Data excerpts:
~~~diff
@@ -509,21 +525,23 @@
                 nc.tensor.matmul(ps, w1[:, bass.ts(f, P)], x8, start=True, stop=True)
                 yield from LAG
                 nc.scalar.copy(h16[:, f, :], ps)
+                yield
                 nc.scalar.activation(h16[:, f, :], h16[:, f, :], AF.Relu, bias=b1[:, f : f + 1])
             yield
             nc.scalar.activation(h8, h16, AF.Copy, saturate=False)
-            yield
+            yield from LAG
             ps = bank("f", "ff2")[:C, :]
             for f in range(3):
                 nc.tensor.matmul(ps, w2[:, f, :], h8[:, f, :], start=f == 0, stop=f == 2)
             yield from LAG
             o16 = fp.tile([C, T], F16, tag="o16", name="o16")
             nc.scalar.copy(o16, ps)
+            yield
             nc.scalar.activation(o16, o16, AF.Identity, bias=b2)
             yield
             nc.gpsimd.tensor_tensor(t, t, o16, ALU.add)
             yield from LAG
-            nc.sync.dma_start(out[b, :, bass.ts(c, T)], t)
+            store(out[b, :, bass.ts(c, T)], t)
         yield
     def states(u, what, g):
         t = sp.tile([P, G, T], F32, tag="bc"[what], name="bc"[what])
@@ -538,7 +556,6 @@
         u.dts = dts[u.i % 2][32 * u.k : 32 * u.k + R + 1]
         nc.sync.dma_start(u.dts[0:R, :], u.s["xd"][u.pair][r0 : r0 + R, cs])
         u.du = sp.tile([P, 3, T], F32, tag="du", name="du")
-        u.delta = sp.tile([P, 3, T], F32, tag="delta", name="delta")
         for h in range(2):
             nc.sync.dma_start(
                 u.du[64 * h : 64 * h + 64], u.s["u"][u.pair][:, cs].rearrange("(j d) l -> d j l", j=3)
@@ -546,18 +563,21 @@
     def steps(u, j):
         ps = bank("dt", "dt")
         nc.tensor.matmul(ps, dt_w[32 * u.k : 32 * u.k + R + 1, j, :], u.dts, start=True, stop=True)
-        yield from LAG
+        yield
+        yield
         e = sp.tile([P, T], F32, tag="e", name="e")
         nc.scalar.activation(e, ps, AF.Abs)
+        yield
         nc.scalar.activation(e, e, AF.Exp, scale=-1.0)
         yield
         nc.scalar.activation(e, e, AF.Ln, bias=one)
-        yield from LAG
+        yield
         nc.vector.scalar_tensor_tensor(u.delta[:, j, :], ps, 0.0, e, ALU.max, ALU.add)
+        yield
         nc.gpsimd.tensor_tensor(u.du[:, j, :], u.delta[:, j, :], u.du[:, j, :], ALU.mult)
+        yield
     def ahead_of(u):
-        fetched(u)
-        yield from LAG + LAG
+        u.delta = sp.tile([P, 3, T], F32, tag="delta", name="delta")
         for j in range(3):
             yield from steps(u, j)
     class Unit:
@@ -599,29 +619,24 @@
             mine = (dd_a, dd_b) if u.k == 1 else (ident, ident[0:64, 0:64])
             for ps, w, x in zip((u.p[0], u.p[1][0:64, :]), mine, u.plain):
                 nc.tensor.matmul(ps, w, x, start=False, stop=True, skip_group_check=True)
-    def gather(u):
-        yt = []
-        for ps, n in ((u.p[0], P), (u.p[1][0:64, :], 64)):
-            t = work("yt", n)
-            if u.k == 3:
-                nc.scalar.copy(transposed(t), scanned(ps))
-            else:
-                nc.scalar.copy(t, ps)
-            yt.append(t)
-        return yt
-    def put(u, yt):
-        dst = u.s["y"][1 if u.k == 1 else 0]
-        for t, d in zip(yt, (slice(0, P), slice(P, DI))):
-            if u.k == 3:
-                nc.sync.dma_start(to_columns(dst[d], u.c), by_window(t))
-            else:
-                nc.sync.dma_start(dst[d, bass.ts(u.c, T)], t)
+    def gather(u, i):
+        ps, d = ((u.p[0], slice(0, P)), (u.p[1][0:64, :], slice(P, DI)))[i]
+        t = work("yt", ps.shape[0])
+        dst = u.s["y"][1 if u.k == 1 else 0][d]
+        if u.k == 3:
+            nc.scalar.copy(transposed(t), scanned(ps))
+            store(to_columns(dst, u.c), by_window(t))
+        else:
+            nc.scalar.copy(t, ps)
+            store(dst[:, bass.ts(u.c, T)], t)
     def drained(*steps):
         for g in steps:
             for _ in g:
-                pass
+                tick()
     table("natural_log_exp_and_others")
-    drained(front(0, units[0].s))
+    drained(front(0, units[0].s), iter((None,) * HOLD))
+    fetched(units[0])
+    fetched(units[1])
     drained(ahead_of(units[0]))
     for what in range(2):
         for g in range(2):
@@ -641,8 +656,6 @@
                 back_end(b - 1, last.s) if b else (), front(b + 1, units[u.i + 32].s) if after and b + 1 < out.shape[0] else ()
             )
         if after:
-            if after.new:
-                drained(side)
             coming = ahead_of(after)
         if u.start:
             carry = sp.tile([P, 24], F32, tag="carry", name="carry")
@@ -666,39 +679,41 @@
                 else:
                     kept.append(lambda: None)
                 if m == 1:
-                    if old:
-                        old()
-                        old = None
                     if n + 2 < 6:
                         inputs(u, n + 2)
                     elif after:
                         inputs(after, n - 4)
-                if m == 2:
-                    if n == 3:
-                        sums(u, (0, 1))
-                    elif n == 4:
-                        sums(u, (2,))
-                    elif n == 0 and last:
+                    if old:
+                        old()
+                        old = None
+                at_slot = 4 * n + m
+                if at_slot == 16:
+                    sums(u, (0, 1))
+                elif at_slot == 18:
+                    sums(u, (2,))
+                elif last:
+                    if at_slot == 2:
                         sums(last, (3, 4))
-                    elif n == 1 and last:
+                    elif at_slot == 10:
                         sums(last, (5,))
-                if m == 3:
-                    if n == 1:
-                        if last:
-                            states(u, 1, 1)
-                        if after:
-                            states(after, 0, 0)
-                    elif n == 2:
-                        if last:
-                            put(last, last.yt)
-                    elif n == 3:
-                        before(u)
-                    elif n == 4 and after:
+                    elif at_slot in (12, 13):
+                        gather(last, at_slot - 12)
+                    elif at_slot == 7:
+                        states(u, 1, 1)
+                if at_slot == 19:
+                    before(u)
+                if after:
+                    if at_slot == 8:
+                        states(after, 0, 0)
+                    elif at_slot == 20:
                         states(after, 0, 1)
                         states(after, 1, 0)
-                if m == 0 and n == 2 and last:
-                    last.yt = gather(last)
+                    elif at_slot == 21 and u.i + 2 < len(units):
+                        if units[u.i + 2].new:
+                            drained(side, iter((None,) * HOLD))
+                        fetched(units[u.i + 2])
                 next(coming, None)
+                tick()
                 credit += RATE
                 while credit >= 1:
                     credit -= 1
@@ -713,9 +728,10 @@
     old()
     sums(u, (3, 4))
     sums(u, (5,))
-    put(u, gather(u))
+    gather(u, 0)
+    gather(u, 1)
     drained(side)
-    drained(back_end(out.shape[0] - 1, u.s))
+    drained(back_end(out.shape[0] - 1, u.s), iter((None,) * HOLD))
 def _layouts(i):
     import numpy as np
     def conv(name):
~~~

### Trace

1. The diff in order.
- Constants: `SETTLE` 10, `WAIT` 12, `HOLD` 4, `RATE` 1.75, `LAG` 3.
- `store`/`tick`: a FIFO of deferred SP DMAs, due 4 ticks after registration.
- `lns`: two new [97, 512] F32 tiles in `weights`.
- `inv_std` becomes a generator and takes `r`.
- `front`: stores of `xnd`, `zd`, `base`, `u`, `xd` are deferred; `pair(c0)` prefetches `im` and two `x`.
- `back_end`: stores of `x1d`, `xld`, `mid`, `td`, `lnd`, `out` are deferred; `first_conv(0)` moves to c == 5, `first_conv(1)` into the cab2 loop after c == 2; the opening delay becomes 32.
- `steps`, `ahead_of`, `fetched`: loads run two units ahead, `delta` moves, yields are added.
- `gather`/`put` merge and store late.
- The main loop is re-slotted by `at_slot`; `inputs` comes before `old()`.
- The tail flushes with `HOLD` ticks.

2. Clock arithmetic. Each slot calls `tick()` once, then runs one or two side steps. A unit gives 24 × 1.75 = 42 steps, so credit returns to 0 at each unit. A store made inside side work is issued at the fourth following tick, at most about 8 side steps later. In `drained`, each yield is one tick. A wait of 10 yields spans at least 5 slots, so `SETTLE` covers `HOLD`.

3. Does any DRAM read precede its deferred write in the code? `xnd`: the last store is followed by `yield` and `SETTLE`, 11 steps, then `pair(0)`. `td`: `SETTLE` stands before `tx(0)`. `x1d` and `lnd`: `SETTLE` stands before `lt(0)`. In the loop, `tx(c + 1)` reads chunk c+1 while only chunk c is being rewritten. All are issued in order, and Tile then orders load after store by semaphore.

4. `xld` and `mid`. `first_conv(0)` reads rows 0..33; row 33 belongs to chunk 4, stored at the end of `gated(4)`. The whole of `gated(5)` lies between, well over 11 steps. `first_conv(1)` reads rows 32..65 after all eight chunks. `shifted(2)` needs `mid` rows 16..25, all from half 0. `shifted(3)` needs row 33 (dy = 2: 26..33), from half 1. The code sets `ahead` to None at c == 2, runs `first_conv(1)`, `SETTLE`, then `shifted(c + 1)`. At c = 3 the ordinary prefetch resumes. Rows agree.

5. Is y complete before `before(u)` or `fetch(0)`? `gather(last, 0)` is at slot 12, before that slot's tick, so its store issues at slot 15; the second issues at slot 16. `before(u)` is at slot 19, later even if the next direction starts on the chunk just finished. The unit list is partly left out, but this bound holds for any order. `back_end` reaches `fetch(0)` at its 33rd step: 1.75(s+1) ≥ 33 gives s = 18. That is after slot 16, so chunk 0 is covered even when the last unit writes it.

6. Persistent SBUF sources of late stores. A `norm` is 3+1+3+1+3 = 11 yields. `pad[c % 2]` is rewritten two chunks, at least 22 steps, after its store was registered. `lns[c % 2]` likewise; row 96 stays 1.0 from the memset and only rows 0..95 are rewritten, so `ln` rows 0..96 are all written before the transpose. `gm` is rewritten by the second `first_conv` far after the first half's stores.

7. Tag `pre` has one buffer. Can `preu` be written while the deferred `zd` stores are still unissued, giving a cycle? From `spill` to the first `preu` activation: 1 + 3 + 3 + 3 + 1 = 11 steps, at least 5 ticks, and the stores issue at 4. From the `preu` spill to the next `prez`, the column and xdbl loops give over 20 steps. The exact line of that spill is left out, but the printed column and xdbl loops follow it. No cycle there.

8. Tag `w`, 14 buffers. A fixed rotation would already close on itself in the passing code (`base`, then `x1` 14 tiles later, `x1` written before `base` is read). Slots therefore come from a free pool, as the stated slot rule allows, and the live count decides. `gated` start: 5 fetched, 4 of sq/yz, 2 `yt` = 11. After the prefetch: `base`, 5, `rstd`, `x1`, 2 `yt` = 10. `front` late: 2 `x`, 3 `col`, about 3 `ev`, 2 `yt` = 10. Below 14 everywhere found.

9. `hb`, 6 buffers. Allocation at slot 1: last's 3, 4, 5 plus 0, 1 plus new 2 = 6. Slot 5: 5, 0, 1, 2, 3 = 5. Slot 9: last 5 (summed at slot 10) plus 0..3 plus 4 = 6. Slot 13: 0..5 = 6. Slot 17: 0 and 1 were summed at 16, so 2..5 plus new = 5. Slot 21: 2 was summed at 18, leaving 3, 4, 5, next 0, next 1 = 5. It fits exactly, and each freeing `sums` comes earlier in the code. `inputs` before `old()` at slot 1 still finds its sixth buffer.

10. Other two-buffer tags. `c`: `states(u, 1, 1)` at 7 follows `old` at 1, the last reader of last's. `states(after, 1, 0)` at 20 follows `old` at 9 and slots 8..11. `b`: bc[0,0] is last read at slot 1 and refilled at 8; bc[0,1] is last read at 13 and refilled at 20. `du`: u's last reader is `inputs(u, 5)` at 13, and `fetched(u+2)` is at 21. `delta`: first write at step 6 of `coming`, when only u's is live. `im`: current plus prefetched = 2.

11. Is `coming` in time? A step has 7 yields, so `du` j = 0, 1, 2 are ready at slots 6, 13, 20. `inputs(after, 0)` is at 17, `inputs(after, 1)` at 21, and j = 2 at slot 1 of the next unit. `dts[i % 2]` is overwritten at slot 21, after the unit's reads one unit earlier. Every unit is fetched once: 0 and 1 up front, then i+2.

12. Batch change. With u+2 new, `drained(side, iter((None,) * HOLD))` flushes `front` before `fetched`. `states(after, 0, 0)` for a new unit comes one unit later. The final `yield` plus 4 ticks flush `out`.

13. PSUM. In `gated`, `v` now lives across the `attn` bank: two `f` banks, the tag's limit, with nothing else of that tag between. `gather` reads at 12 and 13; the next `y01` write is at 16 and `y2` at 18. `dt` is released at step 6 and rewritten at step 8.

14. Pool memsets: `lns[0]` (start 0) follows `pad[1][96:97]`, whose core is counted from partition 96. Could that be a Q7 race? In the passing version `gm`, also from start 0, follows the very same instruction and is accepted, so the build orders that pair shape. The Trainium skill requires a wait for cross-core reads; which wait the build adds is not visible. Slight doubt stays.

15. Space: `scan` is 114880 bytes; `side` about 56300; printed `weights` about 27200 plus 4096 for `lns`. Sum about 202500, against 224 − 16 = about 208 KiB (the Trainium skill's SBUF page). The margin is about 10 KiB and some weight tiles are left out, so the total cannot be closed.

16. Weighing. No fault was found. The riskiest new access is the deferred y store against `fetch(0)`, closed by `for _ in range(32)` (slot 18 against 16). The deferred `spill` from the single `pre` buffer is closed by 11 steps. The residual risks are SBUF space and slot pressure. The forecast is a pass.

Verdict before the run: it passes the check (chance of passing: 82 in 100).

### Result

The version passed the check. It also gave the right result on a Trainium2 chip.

| Problem to work on |
A verbatim transcription is needed of the lines above, starting at the line with "13. PSUM. In" and ending at the line with "Slight doubt stays.", both included, and of nothing else.

| Reply |
13. PSUM. In `gated`, `v` now lives across the `attn` bank: two `f` banks, the tag's limit, with nothing else of that tag between. `gather` reads at 12 and 13; the next `y01` write is at 16 and `y2` at 18. `dt` is released at step 6 and rewritten at step 8.

14. Pool memsets: `lns[0]` (start 0) follows `pad[1][96:97]`, whose core is counted from partition 96. Could that be a Q7 race? In the passing version `gm`, also from start 0, follows the very same instruction and is accepted, so the build orders that pair shape. The Trainium skill requires a wait for cross-core reads; which wait the build adds is not visible. Slight doubt stays.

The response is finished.